Howard Hawks transpirava charme. Ou seja, nunca precisou de transpirar. Nessa noite passeava-se pelo Clover Club e olhava para a pista de dança. Foi então que a viu.

 

Hawks era casado com a irmã da actriz Norma Shearer, o que fazia dele cunhado de Irving Thalberg, braço-direito de Louis B. Mayer o dono da MGM. Thalberg mandava em tudo. Mão de ferro para todos, uma luva para Hawks que acabara de filmar “Bringing up Baby”, comédia com um tigre verdadeiro, a leoa que era Katharine Hepburn e a cómica mansidão de Cary Grant. Um sucesso.

 

A Hawks, ninguém chamaria manso. Os engates dele davam para atapetar o chão do Clover Club, pista de dança e reservados. Numa agenda escarlate guardava nomes loiros e curvilíneos com números de telefone à frente. Hawks era a chave dourada para se entrar nos filmes, essa caverna secreta, aveludada, que a todas atraía.

 

Hawks olhou para a tão jovem mulher e pensou: “Hmm, que bela fechadura.” Quando a orquestra atacou a música seguinte, já Hawks dançava com ela.

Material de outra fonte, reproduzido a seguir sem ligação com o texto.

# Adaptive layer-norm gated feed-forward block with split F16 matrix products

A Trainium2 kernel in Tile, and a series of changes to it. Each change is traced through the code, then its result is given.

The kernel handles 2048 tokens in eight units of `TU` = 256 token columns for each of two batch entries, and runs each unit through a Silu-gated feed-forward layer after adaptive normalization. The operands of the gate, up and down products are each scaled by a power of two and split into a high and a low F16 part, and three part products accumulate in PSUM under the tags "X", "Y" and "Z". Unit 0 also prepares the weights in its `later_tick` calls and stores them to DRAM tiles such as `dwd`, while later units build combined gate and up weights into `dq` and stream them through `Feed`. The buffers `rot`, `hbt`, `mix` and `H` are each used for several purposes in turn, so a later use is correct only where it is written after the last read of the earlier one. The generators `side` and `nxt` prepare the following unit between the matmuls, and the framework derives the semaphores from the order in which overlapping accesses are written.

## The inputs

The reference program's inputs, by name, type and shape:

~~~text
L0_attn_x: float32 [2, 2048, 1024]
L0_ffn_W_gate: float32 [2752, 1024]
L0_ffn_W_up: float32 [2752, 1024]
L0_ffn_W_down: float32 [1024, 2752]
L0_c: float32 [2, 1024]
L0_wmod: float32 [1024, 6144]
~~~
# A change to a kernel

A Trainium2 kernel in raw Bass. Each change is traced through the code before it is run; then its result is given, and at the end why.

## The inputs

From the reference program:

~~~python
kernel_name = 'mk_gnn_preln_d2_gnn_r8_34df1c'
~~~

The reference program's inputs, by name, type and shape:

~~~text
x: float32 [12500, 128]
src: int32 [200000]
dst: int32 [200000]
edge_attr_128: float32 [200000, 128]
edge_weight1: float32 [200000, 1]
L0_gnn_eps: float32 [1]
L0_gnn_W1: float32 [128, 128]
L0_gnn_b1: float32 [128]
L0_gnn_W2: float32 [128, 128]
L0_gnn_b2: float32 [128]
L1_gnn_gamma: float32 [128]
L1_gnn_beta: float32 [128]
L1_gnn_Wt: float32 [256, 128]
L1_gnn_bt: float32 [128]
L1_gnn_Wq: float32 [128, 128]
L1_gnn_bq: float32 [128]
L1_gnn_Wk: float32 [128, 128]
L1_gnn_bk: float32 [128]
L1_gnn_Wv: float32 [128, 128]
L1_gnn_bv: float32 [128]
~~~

Caprichou na valsa, disse duas frases elegantes, fê-la rir – e se ela tinha um riso fácil, desprendido! Hawks meteu a chave: “Não quer entrar nos filmes, fazer um filme comigo?” Um sorriso na boca dela, prometedor, feliz e, logo a seguir, a resposta que atirou Hawks ao chão: “Não, que horror. Não me interessa nada.”

 

Seguiram-se três anos de muita cama, casamento depois. Ela, e era dele que falava, confessaria com candura: “Não era só bonito, encantador e cheio de sucesso, ele era o pacote inteiro que eu queria: a carreira, a casa, os quatro carros e o iate.”

 

Na cama ou na sala, Hawks rebaptizou-a. Mary Raye Gross de seu nome, passou por vontade e prazer de Hawks a ser Slim. E não houve, depois, filme dele em que ela não entrasse sem pôr os pés em nenhum. Slim inventou as mulheres de Hawks, a Rosalinda Russell de “His Girl Friday” ou a Barbara Stanwyck de “Ball of Fire”. Foi Slim que inspirou a Hawks as frases velozes e acutilantes, a física disponibilidade para as batalhas conjugais, a descarada autonomia e liberdade das mulheres dos seus filmes.

 

Um dia, Slim descobriu uma sósia, Lauren Bacall, quase tão bonita e ravissante como ela. Ofereceu-a de bandeja a Hawks: maquilhou-a, desenhou-lhe os vestidos, talvez a tenha ensinado a assobiar. Tão igual que a deixou usar o nome, Slim. Assassinando com brilho o livro de Hemingway que adaptava, em “To Have and Have Not” a relação de Bacall e Bogart era tão decalcada do amor deles, que a personagem de Bogart ficou Steve, como, na sala ou na cama, Slim chamava a Hawks.

 

Iludido, Hawks quis, vá lá, deitar-se com Bacall, mas o avisado Bogart antecipou-se. Já Hemingway, por graça da esplêndida Slim, teve boas razões para perdoar a forma como mandaram a história de “To Have and Have Not” às urtigas.

 

Ninguém como Slim, sem nunca ter entrado num filme, entrou, afinal, em tantos.